Top of Data to process

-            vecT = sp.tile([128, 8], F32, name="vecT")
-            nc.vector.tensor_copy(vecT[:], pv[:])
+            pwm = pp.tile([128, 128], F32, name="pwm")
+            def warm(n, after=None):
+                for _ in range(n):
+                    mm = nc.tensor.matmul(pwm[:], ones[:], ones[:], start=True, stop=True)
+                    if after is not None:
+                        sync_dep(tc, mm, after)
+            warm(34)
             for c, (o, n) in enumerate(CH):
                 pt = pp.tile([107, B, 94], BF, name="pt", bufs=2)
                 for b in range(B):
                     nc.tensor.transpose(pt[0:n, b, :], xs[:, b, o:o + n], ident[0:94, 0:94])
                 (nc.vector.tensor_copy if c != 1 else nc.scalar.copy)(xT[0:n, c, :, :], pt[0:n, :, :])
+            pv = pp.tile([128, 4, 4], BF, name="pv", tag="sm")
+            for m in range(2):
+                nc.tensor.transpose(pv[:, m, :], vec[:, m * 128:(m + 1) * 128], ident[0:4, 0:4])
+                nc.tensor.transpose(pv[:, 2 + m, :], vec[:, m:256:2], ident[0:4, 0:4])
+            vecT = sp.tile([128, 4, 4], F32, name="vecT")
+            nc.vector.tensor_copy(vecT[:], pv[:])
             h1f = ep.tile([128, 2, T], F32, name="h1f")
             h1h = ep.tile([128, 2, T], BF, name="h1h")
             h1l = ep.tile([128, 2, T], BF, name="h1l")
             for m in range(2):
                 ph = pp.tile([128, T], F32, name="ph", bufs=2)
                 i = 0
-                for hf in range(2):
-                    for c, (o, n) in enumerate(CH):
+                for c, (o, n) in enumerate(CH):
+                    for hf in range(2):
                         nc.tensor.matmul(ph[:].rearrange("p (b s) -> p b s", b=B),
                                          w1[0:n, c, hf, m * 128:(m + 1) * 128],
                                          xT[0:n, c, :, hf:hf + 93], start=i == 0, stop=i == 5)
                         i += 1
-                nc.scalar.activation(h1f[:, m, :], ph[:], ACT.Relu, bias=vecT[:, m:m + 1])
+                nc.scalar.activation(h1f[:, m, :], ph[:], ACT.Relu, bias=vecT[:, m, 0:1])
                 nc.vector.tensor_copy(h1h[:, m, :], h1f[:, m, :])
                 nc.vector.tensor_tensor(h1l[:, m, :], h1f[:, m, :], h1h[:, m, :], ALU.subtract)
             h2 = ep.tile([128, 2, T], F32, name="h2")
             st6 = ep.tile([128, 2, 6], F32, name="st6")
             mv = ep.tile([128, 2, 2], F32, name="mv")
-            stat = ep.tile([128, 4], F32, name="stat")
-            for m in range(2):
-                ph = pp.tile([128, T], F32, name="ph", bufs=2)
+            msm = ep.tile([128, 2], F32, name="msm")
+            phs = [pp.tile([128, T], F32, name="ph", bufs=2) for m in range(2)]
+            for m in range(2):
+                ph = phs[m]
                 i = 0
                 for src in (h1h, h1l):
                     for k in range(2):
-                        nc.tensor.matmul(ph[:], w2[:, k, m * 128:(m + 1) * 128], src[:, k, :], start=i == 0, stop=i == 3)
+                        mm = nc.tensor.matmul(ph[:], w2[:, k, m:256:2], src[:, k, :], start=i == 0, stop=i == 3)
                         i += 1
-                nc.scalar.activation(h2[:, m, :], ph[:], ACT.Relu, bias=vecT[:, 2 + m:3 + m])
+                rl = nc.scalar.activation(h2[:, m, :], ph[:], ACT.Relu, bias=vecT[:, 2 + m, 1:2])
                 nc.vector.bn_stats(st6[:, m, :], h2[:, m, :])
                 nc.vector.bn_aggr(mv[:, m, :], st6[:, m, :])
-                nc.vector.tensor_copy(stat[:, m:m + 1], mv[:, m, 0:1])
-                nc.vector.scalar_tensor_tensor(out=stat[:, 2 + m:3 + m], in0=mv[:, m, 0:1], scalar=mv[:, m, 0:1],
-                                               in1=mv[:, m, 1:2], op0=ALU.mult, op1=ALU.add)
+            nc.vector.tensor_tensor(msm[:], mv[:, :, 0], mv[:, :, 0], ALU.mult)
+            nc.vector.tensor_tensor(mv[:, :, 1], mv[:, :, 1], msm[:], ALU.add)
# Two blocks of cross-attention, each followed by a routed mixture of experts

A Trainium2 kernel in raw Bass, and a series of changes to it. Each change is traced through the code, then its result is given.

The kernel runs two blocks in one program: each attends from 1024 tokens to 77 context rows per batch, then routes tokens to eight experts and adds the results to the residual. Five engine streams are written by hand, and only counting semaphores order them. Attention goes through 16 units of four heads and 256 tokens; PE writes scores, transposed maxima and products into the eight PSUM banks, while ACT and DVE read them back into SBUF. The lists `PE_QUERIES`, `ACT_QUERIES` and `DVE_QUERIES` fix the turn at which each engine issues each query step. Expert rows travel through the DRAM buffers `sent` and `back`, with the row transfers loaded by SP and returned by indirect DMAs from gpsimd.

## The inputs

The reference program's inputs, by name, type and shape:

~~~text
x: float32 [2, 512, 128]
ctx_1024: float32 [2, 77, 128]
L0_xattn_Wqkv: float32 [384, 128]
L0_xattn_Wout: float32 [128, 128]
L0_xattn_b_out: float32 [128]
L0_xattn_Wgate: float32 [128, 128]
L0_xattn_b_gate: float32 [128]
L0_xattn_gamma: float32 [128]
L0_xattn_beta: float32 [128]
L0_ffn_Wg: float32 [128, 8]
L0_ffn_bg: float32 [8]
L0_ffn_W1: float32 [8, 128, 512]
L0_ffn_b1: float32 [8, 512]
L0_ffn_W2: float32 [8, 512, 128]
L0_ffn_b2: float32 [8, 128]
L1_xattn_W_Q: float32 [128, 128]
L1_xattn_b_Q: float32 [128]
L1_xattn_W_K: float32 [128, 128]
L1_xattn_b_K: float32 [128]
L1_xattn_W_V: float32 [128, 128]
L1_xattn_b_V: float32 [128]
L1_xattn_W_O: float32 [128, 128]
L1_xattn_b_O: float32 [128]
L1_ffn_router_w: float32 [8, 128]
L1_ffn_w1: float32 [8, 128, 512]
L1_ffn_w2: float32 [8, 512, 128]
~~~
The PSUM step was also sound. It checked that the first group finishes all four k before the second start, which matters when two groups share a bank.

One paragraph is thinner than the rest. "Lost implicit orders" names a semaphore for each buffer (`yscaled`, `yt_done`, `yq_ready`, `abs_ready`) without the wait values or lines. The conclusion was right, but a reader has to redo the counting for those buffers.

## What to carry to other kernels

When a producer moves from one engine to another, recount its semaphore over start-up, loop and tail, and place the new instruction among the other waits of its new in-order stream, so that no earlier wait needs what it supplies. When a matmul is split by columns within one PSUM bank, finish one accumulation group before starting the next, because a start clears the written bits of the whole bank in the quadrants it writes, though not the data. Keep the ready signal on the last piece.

Bottom of Data to process

• [Your goal] Beginning with the line that contains "L1_xattn_b_K: float32 [128]", repeat every line through the end of the records and nothing more.

• [Output of the exercise]
L1_xattn_b_K: float32 [128]
L1_xattn_W_V: float32 [128, 128]
L1_xattn_b_V: float32 [128]
L1_xattn_W_O: float32 [128, 128]
L1_xattn_b_O: float32 [128]
L1_ffn_router_w: float32 [8, 128]
L1_ffn_w1: float32 [8, 128, 512]
L1_ffn_w2: float32 [8, 512, 128]
~~~
The PSUM step was also sound. It checked that the first group finishes all four k before the second start, which matters when two groups share a bank.

One paragraph is thinner than the rest. "Lost implicit orders" names a semaphore for each buffer (`yscaled`, `yt_done`, `yq_ready`, `abs_ready`) without the wait values or lines. The conclusion was right, but a reader has to redo the counting for those buffers.

## What to carry to other kernels

When a producer moves from one engine to another, recount its semaphore over start-up, loop and tail, and place the new instruction among the other waits of its new in-order stream, so that no earlier wait needs what it supplies. When a matmul is split by columns within one PSUM bank, finish one accumulation group before starting the next, because a start clears the written bits of the whole bank in the quadrants it writes, though not the data. Keep the ready signal on the last piece.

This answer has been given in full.